* About this task:
From the records below, copy out exactly the lines from the one containing "--- before.py" to the one containing "mark_choice(nc, g, s.marked, 0)", both included. Add nothing else.

- - - - -

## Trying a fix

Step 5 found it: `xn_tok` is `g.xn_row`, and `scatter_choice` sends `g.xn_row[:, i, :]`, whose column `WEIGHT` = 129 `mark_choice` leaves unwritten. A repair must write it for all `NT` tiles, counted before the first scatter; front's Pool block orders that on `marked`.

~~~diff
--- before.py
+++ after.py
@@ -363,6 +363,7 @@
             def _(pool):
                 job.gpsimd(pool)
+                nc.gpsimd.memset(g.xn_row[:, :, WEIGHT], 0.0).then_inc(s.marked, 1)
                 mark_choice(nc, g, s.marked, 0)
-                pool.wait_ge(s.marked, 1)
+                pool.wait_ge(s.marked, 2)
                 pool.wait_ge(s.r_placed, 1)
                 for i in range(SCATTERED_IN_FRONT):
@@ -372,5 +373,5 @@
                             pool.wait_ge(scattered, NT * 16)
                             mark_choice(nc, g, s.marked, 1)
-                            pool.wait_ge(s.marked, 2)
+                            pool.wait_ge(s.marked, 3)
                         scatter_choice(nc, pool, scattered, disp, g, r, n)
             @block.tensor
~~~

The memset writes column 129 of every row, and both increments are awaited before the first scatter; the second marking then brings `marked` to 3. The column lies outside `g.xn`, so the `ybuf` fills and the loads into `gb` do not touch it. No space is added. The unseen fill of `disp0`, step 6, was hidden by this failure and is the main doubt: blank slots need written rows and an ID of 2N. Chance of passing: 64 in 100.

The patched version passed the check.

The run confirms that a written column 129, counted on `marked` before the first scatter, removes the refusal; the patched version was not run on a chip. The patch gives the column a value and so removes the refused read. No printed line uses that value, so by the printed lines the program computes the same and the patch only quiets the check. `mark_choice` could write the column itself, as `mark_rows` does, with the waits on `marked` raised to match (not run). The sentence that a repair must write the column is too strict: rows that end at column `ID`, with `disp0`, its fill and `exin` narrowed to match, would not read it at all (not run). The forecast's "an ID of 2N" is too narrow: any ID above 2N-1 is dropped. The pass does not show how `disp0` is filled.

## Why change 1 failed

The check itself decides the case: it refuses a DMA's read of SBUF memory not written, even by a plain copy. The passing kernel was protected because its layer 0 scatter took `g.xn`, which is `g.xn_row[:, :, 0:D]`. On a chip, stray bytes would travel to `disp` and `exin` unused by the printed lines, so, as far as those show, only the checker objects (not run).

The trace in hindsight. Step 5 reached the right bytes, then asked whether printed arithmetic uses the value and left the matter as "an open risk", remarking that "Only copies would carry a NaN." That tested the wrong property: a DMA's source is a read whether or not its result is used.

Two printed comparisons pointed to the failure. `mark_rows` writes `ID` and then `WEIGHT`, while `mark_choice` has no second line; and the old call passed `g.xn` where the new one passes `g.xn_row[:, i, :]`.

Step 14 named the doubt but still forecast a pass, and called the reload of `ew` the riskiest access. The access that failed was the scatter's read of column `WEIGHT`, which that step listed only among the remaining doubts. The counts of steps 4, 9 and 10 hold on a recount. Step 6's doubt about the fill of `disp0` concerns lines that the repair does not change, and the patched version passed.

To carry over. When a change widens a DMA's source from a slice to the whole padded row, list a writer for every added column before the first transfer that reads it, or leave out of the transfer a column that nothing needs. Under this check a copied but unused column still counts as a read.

- - - - -

* Exercise response:
--- before.py
+++ after.py
@@ -363,6 +363,7 @@
             def _(pool):
                 job.gpsimd(pool)
+                nc.gpsimd.memset(g.xn_row[:, :, WEIGHT], 0.0).then_inc(s.marked, 1)
                 mark_choice(nc, g, s.marked, 0)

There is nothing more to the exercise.